Cariri desacelera o crescimento do emprego

A atual conjuntura financeira do País já dá sinais na região do Cariri, que até bem pouco tempo vivenciava uma realidade oposta no tocante à empregabilidade. "Ao contrário das demais regiões, segue empregando, não houve redução, mas uma desaceleração", explicou a gerente da Unidade do Sine/IDT de Juazeiro do Norte, Conceição Araújo.
 
O quadro atual, segundo Conceição, não representa diminuição na empregabilidade formal e informal em Juazeiro. "A região segue se desenvolvendo, o que possibilita a oferta de vagas em vários setores", frisou.

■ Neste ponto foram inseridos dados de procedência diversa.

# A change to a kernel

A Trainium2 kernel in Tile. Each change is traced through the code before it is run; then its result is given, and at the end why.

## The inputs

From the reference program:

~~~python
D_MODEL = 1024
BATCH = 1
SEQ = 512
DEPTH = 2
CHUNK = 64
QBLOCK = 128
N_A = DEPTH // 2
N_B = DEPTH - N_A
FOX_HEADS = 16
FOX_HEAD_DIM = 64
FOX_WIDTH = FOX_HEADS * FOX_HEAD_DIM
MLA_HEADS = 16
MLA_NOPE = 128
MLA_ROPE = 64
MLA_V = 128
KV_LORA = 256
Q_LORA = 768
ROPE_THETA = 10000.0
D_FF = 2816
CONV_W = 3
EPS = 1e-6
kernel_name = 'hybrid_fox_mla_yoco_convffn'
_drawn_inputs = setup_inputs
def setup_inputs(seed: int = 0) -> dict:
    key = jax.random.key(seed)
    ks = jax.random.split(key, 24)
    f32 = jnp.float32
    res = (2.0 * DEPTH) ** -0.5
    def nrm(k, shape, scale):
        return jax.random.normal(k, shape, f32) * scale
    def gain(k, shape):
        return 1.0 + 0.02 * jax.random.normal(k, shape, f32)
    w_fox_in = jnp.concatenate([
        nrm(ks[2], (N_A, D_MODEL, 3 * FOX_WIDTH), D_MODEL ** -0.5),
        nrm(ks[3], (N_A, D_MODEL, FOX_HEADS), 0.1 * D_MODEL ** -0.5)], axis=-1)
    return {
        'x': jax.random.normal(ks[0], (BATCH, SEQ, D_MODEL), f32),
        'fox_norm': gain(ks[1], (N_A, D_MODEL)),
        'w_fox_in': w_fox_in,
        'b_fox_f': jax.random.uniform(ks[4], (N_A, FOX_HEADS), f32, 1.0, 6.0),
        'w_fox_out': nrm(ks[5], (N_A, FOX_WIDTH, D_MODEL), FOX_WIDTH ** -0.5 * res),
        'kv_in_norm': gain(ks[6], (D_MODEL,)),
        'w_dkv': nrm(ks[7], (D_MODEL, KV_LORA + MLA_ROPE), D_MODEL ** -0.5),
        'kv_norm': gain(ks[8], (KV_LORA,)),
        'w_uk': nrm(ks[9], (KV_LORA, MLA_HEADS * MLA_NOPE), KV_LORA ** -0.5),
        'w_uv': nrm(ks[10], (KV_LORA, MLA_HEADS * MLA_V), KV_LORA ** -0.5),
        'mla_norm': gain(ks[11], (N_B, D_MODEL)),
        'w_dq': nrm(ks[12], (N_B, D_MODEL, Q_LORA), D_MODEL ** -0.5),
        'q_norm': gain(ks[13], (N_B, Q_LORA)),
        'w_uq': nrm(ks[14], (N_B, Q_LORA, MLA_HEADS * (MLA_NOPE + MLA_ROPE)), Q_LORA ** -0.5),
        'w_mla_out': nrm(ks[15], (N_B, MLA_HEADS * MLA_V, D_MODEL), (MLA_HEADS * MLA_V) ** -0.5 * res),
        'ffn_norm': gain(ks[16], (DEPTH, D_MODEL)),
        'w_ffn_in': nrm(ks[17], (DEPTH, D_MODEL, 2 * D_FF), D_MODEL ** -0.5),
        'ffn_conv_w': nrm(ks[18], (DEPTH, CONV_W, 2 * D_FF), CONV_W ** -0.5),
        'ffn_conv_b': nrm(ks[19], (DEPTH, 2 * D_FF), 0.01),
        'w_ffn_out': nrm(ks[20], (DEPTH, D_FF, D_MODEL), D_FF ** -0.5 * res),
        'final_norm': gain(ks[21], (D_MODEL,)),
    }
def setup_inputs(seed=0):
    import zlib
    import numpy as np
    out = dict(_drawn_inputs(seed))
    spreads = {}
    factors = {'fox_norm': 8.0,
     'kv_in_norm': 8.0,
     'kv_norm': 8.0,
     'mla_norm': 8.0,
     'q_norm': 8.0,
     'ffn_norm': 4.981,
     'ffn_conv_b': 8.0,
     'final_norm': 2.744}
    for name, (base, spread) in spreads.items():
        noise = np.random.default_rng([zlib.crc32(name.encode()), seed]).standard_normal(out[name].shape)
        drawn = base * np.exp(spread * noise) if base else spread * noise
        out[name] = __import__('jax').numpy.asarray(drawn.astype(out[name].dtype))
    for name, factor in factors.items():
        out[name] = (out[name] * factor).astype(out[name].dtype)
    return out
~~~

Apesar dos dados do Sine/IDT, o município de Crato aparece no quarto do ranking dos que mais desempregaram de janeiro a outubro deste ano. Juazeiro, Crato e Barbalha são três municípios em crescimento no Interior cearense. Por dia, em média, 100 pessoas procuram os serviços ofertados pelo Sine/IDT.

Dentre os candidatos selecionados e encaminhados para entrevistas no órgão, a taxa de aproveitamento gira entre 70% e 80%. "Em média, a cada dez encaminhados, sete ou oito acabam por ficar nas empresas", pontua. Os setores de maior empregabilidade são: serviço, comércio e indústria.

Gustavo Oliveira Custódio, 27, perdeu o emprego no início de setembro. Para ser inserido novamente no mercado de trabalho, o auxiliar de escritório conta que participou de um curso de capacitação. "Tirei um mês para estudar, depois fui em busca de emprego e consegui. Acho que o que falta é mão de obra qualificada", considerou. A opinião do jovem é corroborada por Conceição Araújo. "Capacitação é sempre uma boa alternativa para conquistar uma vaga no mercado de trabalho", finaliza.

Sobral é a cidade polo da região Norte, cujo centro urbano apresentou importante crescimento nas duas últimas décadas, a partir da expansão do parque industrial, do comércio varejista, das atividades de serviço e da expansão do Ensino Superior. Ainda assim, segundo ranking do Caged, ocupa a nona posição entre os que mais desempregaram de janeiro a outubro deste ano, com saldo negativo de 2.346 desempregados.

O setor mais afetado foi o da indústria calçadista. Segundo o Caged, em 2014, houve um comportamento inverso em relação a 2013, quando ocorreu um saldo de 2.738 empregos na indústria. No ano passado, foram fechados 1.983 postos de trabalho nesse setor. Em 2015, essa tendência de desemprego se manteve. O impacto negativo nos empregos ocorreu com maior intensidade nas cidades mais industrializadas.